Pinning can be verified in many ways.

An easy one is to use htop on the host, and the Microsoft-advised Cpu Stress tool on the guest, then rotate the affinity via Task Manager.

The procedure is:

• run htop on the host
• start the guest
• run the CPI Stress tool, using 1 thread active, with Maximum activity
• open the Task manager, Details tab
• right click on CPUSTRES.EXE
• now set one CPU at a time, and check which CPU will have 100% occupation on the host

Don't forget that the Windows CPU (thread) indexes won't match the Linux ones!

Multi-socket CPUs

This patch should also support multi-socket CPUs.

Performance

Pinning does not necessarily improve the performance; in some cases, it may actually worsen, therefore, when enabling it, users should carefully test the impact on the given use case.

In general terms, the pinned processors should be excluded from the kernel scheduling (isolcpus boot option). Under normal conditions, at least in terms of throughput, the Linux kernel does a good job at scheduling.

Performance testing with pinning has been the subject of the research paper "To Pin or Not to Pin: Asserting the Scalability of QEMU Parallel Implementation".

Repository (git) structure

Since this fork needs to strictly adhere to the upstream git structure, a system of branches has been established, in order to keep the changes compartmentalized and easy to inspect/track.

The master branch is always the latest QEMU stable version (generally, with a lag of a few days, unless there are specific issues), with the latest versions of the patches and the build script.

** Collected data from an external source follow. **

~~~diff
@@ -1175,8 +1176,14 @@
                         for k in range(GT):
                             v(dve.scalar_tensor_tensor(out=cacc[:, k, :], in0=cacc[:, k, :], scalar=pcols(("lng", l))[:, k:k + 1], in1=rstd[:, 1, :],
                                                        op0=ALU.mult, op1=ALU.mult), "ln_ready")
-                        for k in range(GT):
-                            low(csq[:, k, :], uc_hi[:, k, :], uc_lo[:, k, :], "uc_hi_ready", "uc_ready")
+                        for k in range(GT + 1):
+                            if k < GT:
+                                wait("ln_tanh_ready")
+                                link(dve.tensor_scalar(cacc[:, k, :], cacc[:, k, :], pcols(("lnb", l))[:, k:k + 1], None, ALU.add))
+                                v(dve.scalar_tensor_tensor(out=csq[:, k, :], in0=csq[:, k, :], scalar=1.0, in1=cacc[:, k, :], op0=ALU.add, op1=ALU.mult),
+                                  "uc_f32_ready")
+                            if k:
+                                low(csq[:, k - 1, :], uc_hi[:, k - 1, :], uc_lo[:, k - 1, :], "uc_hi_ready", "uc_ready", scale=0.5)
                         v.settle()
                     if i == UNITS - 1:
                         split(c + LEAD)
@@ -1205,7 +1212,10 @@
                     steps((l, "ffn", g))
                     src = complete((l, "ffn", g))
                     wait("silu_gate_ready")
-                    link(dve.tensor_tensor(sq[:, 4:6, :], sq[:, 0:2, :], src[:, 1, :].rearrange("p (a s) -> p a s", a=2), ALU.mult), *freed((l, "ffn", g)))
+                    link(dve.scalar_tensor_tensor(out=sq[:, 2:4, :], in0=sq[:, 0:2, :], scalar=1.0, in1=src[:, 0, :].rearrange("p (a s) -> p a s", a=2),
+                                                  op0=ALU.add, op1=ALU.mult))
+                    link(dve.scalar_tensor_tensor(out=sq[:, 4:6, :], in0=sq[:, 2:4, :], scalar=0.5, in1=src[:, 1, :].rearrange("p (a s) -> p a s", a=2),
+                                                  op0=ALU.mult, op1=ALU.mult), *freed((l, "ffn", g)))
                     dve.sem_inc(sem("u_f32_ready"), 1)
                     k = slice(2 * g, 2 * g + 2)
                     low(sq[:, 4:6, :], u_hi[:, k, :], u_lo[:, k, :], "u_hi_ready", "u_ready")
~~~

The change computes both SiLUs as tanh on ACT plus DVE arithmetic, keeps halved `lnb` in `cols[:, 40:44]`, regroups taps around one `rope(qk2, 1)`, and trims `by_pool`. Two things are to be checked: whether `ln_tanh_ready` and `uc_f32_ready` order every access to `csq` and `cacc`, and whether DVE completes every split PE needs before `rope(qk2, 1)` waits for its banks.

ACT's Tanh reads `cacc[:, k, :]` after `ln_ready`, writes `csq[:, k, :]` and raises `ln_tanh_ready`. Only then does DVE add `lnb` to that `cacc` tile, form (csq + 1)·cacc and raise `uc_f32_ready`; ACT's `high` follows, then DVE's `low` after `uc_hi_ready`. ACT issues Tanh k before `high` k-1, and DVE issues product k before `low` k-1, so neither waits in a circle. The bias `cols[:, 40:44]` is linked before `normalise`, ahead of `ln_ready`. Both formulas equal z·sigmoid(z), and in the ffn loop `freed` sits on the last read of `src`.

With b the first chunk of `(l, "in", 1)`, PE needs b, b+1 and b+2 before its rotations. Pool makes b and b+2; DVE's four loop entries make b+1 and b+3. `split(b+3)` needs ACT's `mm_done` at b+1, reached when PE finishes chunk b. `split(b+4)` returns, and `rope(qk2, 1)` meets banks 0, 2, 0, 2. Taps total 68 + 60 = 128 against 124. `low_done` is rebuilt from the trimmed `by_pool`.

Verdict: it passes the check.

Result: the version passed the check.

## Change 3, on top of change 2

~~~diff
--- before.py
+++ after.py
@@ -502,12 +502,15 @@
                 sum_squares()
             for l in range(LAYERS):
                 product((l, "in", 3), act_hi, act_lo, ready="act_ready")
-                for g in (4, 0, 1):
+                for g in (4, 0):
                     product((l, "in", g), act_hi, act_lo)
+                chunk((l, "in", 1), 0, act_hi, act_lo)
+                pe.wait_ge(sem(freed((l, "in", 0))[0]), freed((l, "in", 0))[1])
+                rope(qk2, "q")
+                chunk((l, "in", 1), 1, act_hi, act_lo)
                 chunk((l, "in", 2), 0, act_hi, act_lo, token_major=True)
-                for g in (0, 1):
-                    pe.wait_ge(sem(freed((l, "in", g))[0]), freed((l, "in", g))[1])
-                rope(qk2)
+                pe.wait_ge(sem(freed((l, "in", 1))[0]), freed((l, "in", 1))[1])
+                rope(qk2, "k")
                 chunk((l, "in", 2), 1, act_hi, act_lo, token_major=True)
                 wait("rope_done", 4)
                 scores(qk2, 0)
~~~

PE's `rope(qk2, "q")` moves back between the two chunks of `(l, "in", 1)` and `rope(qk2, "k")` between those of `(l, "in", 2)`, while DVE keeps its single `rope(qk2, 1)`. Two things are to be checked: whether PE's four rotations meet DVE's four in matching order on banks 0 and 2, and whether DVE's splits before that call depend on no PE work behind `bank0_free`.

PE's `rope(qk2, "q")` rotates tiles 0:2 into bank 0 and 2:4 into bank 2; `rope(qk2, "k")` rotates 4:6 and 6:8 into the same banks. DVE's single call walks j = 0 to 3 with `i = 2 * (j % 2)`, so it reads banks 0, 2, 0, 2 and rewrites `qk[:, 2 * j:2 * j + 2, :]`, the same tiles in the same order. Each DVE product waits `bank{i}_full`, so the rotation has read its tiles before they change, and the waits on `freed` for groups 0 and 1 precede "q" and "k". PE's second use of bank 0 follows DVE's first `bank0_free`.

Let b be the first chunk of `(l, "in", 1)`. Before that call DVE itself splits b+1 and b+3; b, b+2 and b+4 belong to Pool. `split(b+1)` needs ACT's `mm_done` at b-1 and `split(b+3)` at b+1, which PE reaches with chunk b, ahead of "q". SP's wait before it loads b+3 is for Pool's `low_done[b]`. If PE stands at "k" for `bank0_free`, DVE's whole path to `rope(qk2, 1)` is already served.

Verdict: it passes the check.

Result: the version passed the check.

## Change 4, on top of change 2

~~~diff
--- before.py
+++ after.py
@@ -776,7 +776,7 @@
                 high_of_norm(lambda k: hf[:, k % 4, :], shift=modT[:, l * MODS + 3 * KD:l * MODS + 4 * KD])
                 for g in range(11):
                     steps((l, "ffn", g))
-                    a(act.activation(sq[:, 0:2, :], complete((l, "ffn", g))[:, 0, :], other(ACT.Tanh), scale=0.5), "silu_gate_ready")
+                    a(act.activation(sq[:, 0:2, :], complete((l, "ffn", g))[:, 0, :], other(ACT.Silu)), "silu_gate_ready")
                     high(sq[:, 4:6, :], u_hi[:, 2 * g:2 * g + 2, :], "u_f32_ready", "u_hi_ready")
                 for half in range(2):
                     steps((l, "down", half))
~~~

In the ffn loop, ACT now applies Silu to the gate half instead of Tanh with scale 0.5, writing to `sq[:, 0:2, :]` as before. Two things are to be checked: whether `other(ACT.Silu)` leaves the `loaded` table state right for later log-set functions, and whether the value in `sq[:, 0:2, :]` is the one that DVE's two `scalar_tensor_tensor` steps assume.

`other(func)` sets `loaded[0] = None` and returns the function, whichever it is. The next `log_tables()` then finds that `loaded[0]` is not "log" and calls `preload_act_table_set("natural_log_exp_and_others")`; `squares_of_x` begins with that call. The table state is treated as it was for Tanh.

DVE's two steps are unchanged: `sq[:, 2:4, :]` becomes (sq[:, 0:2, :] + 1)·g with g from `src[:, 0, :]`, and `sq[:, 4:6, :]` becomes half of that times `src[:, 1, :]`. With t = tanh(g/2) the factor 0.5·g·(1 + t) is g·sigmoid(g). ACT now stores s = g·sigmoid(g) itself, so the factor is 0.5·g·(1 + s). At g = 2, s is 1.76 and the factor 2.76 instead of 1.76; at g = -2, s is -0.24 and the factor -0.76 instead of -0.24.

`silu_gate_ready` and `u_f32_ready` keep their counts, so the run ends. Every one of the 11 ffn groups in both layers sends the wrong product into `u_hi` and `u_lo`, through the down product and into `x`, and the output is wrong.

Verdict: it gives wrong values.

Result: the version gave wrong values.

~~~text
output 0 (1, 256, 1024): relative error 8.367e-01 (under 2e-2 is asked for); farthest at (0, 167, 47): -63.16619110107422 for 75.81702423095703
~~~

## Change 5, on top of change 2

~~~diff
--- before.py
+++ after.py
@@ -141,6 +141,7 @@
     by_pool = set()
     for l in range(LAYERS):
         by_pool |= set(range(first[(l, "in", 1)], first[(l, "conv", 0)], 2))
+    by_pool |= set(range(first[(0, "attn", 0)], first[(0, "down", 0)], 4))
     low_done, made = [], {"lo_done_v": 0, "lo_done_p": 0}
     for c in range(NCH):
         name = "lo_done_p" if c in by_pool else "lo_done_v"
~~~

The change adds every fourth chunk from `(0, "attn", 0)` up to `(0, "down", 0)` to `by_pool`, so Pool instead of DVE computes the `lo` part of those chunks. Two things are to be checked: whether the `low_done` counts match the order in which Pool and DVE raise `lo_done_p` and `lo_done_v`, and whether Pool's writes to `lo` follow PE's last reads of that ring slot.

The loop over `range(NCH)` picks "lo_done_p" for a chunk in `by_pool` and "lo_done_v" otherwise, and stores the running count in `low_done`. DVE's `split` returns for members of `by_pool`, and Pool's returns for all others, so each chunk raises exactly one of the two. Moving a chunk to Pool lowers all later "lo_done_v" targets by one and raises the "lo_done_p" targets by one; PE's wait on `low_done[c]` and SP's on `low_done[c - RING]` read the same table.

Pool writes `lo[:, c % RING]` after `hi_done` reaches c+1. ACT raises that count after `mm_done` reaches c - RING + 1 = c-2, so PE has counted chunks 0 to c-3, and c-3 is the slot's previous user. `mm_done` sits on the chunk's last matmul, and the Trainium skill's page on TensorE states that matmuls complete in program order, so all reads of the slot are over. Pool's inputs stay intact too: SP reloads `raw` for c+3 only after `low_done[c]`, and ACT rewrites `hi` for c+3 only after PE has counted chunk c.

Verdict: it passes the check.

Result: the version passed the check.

The fork commits are (in order from HEAD):

1. pinning patch
2. building script; README.md; gitignore update
3. other patches, e.g. Samba symlinks access

The repository contains the line of historical branches vX.Y.Z-pinning, which are snapshots of previous stable versions, and the corresponding vX.Y.Z-pinning-changes branches.

Why not libvirt?

I've found libvirt to be a very interesting idea, but ultimately, a leaky abstraction:

1. the compatibility with all the QEMU versions is not guaranteed (for example, v2.10 wasn't supported for some time after release);
2. the typical GUI (virt-manager) is poor (many entries must be edited via virsh edit);
3. since the ultimate reference is QEMU, one ends up thinking how to make things work with QEMU, then finding the libvirt configuration counterpart.

Point 3 may be caused by my poor libvirt knowledge, but the fact that libvirt's functionality is built on top of QEMU always stands, and complex QEMU configurations are bound to have translation challenges.

I'm sure of course, that for simple setups, libvirt + virt-manager may work very well.